4.3.7.2 Sample Transport and Preservation

a. Wrap all specimens from one location securely in aluminum foil.

b. Place in a sealable plastic bag, seal bag, identify contents with a field ID number and place immediately on ice.

c. Complete documentation which must include:

1. Description of sampling location

2. Depth that specimens were found

3. Species identification (if possible)

4. Number of different types of specimens (if applicable)

5. Collection time

6. Collection equipment and method

d. Samples must be transported to the laboratory within 24 hours of collection. They may be frozen for transport, but must be frozen immediately upon receipt in the laboratory.

NOTE: If samples are frozen for transport, sufficient ice and/or dry ice must be packed to that they remain frozen during transit.

4.3.8 Residual Sampling

Residuals matrix is defined as domestic waste sludge residuals. All sampling must be conducted by following EPA's POTW Sludge Sampling and Analysis Guidance Document, 1989.
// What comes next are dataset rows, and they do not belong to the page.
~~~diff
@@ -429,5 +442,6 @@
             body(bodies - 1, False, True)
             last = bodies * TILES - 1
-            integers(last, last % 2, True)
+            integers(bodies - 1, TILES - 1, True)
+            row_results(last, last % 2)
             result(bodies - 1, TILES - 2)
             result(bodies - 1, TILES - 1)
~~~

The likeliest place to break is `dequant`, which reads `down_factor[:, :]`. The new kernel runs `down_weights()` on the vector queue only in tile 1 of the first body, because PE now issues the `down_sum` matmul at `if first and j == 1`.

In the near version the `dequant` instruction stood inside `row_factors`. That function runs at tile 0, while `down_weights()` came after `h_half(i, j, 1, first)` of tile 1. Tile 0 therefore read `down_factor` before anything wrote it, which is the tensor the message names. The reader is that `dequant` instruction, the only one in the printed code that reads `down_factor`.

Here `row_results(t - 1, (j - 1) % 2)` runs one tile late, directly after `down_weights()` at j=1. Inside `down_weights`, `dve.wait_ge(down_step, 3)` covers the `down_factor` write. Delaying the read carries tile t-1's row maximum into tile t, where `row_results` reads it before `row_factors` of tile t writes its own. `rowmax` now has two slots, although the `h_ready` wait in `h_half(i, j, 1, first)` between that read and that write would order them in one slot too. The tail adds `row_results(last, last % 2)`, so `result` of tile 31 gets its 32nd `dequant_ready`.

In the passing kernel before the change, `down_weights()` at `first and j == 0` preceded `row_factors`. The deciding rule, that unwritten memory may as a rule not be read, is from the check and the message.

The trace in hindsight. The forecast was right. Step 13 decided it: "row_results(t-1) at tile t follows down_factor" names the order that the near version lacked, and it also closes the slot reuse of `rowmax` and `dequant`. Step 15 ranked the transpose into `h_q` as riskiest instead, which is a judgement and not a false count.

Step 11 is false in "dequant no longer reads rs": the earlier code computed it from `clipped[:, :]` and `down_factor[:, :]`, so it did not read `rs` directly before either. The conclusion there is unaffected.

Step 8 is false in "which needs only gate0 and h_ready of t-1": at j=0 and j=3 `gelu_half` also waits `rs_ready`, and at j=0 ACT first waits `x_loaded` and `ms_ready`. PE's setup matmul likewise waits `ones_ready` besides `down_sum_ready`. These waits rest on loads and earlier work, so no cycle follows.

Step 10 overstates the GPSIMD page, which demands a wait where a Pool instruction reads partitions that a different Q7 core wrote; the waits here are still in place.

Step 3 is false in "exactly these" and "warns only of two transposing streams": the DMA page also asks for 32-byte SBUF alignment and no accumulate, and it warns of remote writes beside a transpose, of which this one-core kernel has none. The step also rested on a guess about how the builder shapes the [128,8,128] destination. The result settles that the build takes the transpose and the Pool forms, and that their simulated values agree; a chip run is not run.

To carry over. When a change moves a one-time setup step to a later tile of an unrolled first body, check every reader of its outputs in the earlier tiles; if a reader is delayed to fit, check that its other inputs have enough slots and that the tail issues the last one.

4.3.9 Hazardous Waste Sampling

Hazardous Waste Sampling shall follow the protocols outlined in the following sections of the EPA Region IV "Standard Operating Procedures and Quality assurance Manual" (February 1991):

a. Waste: Pits, Ponds and Lagoons - Section 4.12.3, pp. 3 through 5.

b. Waste: Open and Closed Container Sampling - Section 4.12.4, pp. 5 through 8.

c. Waste: Waste Piles and Landfills - Section 4.12.5, pp. 8 through 9.

4.3.10 Sampling Protocols for Macrobenthic Invertebrate Identification

Sample collection macrobenthic organisms shall follow protocols specified in these documents:

a. "Macroinvertebrate Field and Laboratory Methods for Evaluating the Biological Integrity of Surface Waters", ORD, Washington, D.C., November 1990;

b. Standard Methods for the Examination of Water and Wastewater, Part 10500, 17th Edition, APHA, 1989.